The submarket draws from a diversified employer base in toys/consumer products, airlines, and technology, which supports renter demand through commute convenience and a broad occupational mix: Mattel, Southwest Airlines, Microsoft offices, Symantec, and Air Products & Chemicals.

  • Mattel — consumer products/HQ functions (3.6 miles) — HQ
  • Southwest Airlines Counter — airline operations (5.5 miles)
  • Microsoft Offices The Reserves — technology offices (7.9 miles)
  • Symantec — cybersecurity offices (8.0 miles)
  • Air Products & Chemicals — industrial gases & engineering (8.5 miles)
Why invest?

17210 Inglewood Ave is positioned in a neighborhood with steady occupancy and a high share of renter-occupied housing units, supporting demand resilience for a 28-unit multifamily asset. Elevated local home values point to a high-cost ownership market that tends to sustain rental reliance. According to CRE market data from WDSuite, amenity access is strong by national benchmarks, which can aid retention and day-to-day livability.

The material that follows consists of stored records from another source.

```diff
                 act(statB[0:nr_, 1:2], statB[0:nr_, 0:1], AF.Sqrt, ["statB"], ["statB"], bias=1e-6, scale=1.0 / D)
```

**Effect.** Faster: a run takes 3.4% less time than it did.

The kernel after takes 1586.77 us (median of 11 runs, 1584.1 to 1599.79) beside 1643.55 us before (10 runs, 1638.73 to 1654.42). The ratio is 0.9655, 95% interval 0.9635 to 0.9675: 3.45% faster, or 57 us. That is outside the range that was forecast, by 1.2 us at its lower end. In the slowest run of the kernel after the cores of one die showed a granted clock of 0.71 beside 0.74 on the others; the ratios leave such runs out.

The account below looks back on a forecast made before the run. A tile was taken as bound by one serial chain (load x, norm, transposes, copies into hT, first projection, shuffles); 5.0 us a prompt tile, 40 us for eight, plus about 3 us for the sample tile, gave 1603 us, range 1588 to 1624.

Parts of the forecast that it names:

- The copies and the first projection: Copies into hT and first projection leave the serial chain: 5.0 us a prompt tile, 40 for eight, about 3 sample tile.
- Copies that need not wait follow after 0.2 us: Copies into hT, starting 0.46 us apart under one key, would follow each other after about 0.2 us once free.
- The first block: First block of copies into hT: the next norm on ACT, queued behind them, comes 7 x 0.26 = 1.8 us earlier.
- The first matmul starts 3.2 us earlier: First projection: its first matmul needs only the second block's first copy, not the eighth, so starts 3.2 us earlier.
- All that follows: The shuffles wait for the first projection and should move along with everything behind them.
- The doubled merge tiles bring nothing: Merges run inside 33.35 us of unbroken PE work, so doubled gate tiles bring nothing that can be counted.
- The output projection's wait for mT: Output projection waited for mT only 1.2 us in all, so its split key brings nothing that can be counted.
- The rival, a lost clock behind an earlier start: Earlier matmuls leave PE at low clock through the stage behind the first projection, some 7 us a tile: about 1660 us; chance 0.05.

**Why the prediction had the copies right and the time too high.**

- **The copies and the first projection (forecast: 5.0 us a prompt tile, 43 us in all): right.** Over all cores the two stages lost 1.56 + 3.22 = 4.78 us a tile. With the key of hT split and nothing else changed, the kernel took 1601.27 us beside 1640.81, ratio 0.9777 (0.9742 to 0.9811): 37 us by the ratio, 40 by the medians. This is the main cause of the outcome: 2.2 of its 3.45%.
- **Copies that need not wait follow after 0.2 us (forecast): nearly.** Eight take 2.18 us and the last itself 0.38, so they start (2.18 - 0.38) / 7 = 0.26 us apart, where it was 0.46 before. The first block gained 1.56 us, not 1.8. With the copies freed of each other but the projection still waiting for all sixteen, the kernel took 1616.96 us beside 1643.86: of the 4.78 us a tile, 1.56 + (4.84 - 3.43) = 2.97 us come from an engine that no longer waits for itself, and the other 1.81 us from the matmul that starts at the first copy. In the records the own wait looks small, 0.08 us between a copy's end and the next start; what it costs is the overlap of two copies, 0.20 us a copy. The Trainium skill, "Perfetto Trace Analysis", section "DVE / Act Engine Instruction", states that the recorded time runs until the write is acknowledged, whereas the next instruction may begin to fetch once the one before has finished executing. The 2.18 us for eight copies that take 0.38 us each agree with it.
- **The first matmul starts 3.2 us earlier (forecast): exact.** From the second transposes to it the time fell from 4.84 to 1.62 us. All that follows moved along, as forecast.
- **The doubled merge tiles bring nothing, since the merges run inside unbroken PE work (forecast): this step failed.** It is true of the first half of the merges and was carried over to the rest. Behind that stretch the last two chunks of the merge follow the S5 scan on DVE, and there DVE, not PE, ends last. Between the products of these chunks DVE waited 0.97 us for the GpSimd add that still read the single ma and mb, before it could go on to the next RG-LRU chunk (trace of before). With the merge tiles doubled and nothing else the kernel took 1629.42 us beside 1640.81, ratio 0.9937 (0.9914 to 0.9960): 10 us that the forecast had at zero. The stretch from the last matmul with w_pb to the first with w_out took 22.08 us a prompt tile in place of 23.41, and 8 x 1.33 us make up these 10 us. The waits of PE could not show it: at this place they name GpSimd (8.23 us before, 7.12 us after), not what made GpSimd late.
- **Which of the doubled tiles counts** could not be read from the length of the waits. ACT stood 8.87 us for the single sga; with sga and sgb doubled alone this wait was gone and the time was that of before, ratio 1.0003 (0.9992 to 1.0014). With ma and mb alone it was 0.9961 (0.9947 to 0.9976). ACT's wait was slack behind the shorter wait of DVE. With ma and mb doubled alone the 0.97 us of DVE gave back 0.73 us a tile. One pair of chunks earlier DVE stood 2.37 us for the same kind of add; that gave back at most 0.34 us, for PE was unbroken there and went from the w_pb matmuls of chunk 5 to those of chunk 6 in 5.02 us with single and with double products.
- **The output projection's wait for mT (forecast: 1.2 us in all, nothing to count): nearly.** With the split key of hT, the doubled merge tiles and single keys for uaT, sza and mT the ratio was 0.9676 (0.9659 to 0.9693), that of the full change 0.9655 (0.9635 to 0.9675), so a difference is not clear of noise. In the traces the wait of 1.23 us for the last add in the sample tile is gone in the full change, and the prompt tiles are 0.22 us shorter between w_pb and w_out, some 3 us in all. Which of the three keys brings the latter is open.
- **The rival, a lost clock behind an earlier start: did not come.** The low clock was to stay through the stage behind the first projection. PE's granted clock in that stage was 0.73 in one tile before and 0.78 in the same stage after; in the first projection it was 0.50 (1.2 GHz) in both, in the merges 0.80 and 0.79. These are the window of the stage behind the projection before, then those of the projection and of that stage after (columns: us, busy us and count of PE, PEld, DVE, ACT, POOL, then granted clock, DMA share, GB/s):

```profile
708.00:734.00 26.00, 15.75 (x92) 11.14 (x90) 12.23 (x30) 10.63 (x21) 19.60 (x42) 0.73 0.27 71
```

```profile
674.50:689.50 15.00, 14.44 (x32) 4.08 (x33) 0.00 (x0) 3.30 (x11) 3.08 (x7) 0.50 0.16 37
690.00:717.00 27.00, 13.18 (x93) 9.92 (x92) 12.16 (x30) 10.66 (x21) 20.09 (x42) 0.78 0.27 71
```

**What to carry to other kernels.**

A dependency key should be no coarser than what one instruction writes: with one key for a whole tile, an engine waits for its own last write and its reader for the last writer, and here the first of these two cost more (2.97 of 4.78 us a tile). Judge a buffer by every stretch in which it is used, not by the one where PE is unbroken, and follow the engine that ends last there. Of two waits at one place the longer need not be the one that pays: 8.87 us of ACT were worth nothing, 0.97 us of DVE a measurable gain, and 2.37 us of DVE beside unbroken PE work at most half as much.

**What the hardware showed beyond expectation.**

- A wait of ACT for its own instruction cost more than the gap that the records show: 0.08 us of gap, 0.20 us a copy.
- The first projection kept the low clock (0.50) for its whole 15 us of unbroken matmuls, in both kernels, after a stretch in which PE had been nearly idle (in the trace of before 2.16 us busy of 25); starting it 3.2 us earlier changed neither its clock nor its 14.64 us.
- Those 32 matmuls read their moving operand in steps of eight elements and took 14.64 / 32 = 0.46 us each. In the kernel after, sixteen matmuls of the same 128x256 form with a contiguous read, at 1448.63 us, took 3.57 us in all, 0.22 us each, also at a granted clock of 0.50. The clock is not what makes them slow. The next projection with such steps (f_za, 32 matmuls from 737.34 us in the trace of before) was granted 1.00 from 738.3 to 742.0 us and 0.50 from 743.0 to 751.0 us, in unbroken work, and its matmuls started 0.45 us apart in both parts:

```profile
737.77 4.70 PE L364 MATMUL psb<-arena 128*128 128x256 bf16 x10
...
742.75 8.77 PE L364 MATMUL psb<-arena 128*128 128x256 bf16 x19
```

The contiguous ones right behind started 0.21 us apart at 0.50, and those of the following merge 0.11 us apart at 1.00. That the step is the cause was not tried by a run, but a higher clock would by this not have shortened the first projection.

Built in 1985, the asset is newer than the area’s average vintage, offering relative competitiveness versus older buildings while leaving room for targeted renovations to drive rent positioning. Within a 3-mile radius, modest population growth and an increase in households indicate a gradually expanding renter pool, which supports occupancy stability when paired with disciplined lease management and attention to rent-to-income thresholds.

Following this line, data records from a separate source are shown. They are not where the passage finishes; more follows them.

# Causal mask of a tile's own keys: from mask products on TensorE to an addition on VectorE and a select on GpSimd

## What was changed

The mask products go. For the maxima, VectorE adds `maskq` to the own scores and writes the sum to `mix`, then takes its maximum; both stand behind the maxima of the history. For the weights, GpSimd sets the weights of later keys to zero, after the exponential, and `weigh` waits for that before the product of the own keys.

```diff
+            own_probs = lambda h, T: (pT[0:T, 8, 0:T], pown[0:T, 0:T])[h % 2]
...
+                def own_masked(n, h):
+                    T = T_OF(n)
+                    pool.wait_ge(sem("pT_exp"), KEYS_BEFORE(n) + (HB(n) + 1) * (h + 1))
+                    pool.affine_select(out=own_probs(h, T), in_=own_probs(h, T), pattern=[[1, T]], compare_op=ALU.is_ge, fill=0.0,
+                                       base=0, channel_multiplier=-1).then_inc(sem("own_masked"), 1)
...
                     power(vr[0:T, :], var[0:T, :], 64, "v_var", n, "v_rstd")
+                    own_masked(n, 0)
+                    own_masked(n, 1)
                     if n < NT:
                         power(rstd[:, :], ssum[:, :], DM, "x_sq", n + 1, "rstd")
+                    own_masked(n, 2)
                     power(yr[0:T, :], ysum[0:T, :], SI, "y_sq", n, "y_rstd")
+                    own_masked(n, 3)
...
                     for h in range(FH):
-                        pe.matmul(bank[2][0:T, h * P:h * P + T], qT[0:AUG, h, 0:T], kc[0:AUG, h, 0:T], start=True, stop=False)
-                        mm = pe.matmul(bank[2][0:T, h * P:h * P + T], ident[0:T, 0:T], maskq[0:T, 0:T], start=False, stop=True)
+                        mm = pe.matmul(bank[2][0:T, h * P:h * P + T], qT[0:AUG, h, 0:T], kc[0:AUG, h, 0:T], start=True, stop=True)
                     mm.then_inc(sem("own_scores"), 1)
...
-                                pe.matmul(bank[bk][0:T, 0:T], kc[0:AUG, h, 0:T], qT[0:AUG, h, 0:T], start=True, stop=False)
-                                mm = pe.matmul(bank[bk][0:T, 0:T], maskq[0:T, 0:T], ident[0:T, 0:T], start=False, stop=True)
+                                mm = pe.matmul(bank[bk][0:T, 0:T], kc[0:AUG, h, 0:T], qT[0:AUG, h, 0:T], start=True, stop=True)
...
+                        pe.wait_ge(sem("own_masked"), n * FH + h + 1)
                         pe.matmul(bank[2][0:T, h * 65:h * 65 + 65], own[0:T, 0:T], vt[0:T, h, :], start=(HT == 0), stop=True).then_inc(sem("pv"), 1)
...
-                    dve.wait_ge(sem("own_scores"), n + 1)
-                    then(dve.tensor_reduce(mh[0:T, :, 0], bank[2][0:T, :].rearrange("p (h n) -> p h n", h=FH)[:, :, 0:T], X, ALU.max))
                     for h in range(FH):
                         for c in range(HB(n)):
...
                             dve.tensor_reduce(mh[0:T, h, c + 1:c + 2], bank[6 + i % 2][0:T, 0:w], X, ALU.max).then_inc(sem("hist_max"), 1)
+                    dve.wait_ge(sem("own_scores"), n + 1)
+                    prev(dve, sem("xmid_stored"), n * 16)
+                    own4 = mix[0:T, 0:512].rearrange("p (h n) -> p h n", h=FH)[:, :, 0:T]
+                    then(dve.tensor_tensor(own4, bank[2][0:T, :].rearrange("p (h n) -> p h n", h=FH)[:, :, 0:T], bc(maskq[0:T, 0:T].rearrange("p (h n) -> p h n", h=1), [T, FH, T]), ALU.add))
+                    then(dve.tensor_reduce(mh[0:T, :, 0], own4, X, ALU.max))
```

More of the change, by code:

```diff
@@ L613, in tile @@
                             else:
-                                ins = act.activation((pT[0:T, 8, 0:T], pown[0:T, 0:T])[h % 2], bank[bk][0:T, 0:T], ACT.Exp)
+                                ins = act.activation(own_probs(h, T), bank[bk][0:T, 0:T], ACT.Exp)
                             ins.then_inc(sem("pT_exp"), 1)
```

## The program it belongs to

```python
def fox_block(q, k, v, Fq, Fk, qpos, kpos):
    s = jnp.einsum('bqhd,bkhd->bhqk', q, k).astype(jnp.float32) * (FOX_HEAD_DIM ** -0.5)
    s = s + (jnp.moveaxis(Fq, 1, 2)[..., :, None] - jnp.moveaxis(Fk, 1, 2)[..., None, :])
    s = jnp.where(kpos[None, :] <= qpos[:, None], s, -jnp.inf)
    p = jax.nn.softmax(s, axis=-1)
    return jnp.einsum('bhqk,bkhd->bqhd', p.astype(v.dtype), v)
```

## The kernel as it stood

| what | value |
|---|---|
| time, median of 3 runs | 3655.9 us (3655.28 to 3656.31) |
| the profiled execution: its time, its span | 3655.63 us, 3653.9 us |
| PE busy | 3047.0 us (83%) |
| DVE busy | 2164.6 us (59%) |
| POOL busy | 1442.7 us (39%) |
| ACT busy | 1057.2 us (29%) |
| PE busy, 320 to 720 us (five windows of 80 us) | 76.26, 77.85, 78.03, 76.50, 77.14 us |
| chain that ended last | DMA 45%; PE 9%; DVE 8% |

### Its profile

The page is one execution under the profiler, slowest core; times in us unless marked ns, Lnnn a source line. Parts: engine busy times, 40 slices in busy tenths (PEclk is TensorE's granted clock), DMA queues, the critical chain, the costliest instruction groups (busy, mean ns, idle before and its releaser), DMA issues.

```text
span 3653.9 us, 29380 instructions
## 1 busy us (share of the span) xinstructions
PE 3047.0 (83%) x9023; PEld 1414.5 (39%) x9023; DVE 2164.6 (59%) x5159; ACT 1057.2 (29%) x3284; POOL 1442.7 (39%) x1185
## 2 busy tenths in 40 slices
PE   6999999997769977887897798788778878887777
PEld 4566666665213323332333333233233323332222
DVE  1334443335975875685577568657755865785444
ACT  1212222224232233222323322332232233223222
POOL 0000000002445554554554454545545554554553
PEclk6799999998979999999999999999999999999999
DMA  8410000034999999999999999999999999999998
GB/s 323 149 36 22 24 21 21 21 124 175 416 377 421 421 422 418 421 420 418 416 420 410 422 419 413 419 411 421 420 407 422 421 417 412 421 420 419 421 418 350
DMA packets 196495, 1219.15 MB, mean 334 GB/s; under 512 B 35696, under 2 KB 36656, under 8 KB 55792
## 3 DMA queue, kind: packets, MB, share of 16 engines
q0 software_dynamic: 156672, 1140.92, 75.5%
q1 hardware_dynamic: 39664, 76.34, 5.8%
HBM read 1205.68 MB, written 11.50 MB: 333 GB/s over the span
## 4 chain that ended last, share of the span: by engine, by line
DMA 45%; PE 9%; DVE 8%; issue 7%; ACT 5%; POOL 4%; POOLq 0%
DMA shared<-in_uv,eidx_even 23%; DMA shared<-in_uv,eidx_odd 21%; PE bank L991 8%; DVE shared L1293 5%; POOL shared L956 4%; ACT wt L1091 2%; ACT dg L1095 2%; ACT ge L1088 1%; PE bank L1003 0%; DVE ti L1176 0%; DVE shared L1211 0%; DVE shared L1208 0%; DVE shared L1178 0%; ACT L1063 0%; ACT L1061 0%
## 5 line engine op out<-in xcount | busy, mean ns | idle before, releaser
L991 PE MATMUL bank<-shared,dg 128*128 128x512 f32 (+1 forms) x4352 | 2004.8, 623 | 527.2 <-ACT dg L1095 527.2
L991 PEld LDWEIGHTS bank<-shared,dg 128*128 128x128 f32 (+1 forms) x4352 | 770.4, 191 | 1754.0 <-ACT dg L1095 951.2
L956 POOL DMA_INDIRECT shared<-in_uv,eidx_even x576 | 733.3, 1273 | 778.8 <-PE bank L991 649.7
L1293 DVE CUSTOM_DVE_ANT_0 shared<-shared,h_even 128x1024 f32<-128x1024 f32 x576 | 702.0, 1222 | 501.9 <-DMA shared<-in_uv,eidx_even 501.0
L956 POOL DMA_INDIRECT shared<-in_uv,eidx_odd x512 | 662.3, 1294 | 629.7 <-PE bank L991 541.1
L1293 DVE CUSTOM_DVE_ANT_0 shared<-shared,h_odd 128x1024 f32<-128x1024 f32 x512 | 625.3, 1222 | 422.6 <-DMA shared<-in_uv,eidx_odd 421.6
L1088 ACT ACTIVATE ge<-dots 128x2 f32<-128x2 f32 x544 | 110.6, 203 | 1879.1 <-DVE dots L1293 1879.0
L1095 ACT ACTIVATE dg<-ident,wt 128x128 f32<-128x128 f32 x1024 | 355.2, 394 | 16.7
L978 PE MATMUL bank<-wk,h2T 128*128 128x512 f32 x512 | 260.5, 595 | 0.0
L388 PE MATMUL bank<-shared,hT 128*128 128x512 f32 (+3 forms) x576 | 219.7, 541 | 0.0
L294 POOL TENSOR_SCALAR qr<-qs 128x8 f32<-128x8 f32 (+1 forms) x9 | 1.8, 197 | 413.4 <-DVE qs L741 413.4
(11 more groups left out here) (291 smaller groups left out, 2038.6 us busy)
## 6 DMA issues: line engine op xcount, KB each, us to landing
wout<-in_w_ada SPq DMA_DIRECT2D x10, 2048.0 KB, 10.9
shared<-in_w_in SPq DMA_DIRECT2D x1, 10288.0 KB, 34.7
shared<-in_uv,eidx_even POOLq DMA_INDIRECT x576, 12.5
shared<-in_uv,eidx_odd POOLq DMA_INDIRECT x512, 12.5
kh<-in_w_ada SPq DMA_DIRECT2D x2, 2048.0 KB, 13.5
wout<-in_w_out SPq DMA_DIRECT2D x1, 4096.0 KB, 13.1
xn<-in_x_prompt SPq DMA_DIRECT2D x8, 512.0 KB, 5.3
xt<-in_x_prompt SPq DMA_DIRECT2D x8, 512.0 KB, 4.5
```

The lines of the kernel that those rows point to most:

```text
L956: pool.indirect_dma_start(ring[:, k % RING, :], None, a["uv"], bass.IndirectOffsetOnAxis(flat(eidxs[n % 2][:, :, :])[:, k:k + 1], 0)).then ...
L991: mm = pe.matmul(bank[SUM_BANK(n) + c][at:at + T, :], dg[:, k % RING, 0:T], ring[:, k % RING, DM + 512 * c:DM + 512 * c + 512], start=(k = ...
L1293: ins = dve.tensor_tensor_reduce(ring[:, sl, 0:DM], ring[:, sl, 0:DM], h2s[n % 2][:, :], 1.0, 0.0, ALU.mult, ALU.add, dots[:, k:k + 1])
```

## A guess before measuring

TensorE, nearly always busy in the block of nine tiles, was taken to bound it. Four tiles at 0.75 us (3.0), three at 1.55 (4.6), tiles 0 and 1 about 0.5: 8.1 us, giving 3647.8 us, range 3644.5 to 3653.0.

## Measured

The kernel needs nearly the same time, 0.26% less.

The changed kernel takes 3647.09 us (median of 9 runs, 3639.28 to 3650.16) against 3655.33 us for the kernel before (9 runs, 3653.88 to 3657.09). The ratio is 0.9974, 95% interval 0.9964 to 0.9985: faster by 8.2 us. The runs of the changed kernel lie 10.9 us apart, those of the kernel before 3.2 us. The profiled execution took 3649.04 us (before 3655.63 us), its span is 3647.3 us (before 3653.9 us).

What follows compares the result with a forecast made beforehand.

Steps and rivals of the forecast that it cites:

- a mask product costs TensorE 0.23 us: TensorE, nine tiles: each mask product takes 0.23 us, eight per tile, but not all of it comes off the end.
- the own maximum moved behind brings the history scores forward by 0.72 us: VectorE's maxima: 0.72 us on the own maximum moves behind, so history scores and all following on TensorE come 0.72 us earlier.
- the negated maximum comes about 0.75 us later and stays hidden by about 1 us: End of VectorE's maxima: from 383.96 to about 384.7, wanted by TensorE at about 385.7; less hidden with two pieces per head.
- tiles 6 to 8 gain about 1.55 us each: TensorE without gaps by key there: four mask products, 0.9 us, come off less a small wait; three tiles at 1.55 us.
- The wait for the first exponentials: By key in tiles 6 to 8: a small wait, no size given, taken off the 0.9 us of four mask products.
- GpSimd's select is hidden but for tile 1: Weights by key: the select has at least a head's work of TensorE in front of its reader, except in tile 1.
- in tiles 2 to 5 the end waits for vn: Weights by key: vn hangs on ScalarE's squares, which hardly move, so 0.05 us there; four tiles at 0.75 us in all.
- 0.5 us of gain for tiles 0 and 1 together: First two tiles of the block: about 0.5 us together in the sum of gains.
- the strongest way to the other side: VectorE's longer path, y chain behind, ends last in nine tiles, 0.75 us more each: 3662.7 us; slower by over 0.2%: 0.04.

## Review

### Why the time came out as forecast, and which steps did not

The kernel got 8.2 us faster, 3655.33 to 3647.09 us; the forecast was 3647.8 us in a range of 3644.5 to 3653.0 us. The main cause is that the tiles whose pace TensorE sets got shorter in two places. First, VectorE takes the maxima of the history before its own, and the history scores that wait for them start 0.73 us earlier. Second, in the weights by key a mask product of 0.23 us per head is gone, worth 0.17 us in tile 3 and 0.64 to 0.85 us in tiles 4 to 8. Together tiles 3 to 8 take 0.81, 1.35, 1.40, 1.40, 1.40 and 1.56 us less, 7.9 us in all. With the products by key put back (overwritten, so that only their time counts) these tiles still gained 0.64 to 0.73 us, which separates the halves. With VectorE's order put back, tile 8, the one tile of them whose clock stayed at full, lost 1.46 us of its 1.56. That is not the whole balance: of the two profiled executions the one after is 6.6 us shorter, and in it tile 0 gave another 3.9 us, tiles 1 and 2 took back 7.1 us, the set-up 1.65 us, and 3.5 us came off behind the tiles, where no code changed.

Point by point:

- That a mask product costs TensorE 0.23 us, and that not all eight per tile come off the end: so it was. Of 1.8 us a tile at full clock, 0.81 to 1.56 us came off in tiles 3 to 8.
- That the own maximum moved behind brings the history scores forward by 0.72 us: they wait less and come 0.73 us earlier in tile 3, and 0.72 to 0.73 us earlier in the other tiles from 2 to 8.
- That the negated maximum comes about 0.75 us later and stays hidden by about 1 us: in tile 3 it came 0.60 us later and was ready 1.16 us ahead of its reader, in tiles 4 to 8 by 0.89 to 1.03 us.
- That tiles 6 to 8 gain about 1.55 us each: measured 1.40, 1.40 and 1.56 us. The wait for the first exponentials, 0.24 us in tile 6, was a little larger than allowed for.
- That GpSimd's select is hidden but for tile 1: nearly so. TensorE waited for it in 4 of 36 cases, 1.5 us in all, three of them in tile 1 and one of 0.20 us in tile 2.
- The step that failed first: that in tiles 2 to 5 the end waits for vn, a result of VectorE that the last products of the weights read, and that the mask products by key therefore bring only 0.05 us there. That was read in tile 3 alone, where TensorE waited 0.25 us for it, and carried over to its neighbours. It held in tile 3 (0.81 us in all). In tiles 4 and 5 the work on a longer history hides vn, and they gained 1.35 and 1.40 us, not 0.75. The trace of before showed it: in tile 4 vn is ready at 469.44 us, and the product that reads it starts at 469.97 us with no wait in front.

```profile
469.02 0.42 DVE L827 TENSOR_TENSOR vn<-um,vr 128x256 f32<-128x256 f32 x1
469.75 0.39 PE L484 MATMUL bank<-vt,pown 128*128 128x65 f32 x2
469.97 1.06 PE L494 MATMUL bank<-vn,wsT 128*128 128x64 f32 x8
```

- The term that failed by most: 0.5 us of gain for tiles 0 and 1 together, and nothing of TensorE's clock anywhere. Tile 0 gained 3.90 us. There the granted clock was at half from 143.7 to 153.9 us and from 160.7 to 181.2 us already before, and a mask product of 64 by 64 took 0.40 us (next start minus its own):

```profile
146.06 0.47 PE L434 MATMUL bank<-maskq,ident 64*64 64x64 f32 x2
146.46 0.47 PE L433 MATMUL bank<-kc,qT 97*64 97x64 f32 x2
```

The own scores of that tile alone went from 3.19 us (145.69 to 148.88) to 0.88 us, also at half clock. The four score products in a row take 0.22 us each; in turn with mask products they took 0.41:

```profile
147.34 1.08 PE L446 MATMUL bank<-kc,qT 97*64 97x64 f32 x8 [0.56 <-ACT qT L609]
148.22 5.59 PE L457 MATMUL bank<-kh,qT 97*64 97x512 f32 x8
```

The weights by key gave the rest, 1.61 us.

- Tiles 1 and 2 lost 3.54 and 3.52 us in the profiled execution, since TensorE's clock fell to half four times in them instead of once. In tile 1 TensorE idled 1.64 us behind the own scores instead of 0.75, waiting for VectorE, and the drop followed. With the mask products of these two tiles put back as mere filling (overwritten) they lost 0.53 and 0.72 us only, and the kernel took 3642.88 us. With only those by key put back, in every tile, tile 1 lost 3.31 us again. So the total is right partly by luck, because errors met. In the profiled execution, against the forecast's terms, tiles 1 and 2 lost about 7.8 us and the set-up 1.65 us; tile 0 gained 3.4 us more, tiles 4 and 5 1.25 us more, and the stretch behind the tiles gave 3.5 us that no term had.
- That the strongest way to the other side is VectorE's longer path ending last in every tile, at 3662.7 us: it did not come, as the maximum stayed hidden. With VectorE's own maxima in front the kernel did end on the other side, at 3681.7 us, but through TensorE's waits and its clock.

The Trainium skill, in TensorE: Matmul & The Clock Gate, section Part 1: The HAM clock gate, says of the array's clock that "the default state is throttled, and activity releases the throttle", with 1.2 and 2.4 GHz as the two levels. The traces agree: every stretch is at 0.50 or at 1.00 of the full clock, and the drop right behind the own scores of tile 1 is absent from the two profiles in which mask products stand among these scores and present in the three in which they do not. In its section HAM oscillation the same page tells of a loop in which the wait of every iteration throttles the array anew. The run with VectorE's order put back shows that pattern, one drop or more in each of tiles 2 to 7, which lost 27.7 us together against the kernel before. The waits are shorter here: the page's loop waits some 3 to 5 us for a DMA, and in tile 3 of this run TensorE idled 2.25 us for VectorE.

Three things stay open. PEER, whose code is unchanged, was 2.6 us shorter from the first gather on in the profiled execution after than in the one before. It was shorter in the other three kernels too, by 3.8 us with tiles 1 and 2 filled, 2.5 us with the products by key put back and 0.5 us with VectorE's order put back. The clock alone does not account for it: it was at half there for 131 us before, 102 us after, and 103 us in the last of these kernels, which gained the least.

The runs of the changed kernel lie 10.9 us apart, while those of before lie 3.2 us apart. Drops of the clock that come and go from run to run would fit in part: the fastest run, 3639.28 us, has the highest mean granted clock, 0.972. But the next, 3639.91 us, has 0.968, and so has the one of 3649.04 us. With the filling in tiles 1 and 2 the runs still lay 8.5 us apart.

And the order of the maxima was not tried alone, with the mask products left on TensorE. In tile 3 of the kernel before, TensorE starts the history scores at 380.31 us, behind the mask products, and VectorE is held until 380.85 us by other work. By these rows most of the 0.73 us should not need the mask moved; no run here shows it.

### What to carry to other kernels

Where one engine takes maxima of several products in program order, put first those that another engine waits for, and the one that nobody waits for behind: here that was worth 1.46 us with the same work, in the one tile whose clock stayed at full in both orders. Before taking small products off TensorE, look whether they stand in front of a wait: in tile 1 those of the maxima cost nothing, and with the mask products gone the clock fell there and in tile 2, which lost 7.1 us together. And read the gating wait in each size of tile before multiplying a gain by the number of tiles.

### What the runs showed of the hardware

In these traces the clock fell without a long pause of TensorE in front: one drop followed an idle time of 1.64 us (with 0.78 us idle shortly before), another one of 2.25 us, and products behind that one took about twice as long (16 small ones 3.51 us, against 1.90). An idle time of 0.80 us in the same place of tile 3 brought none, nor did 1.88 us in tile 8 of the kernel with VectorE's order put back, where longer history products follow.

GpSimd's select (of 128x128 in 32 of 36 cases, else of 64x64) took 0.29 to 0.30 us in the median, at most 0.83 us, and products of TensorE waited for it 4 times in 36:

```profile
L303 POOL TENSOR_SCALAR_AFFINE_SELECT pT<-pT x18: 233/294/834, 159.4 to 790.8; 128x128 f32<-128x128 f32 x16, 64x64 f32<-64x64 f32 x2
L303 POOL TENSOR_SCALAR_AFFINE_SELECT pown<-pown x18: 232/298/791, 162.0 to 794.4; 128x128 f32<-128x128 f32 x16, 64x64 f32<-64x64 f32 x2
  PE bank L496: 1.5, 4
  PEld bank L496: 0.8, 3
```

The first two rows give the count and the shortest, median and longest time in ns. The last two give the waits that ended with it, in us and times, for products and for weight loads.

  • Neighborhood-level occupancy is solid, supporting stable cash flow potential.
  • High renter-occupied share signals deep tenant demand for multifamily units.
  • 1985 vintage offers competitive positioning plus value-add renovation upside.
  • Elevated ownership costs in the area reinforce reliance on rental housing.
  • Risk: safety metrics trail metro leaders; underwrite prudent security and tenant-experience planning.